I'm designing an over/under-voltage protection circuit that needs to have really fast shutoff (ideally in the low 10s of ns). The downstream circuit is connected/disconnected with a bidirectional mosfet switch whose gate is driven by an optocoupler (probably the VO1263). The optocoupler is needed to isolate the gate from the comparator circuitry. Otherwise the gate-source and gate-drain ratings would be greatly exceeded (input can go to +/-100V). I've attached an image showing this part of the circuit.

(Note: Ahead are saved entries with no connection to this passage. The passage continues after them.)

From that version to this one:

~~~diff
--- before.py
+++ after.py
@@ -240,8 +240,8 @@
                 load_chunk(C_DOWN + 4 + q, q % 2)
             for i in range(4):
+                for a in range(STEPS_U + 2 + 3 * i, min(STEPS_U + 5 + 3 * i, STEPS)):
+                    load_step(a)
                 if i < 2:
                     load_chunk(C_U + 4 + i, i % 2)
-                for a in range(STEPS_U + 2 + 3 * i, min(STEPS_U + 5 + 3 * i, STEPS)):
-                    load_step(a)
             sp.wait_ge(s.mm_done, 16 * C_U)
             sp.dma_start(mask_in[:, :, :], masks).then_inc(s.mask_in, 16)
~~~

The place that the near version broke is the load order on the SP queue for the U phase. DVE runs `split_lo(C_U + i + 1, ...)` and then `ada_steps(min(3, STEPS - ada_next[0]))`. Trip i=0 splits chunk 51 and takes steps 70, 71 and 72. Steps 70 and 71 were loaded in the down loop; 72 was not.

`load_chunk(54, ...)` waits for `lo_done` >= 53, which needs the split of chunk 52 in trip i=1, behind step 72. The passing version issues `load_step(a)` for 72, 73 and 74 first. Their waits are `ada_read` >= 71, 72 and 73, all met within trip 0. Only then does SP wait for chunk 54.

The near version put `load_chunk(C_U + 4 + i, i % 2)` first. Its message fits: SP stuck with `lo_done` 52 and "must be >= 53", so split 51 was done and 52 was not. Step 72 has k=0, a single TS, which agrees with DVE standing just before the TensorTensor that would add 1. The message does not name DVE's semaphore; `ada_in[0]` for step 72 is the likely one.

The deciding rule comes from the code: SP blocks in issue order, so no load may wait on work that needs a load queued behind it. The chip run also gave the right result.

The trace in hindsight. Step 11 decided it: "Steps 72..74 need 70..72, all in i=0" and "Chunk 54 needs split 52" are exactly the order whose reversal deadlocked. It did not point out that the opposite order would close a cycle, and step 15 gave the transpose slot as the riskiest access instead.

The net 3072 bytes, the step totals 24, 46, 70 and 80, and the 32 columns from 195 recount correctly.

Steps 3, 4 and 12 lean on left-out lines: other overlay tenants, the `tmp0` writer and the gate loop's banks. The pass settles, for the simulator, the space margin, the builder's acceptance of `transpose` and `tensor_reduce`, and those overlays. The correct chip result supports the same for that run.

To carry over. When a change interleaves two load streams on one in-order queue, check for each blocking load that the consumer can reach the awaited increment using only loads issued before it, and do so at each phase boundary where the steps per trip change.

My question is: how can I make this shutoff as fast as possible? The turn-on time isn't critical (within reason, anything in the ms range, or even up to a second is fine). Here's what I've come up with so far. I'm using a P-channel JFET to switch in and discharge the charge stored on the MOSFET gates (the capacitance is significant, as these MOSFETs are designed for high VDS and low Rds(on)). This is discussed in the VO1263 and VOM1271 datasheets. Additionally, I'm planning to add a bleed resistor (unlabeled resistor in the schematic) to hasten the turn on time of Q4. And, I can use JFET with a low on-state channel resistance, or parallel several. There's a tradeoff here, since I don't want the JFET gate capacitance too high. I'll use the smallest possible bleed resistor such that the optocoupler can still bring the MOSFET gate voltage high enough (optocoupler short-circuit current is in the 10s of uA). To be able to make this bleed resistor smaller, I'm planning to parallel a number of these optocouplers (I think 10, but that's TBD). Another thing I'll do is to make the JFET gate threshold voltage as high as possible so it kicks in as quickly as possible when the gate starts to discharge.
Are there any other options? Have I overlooked anything in my various optimizations discussed above?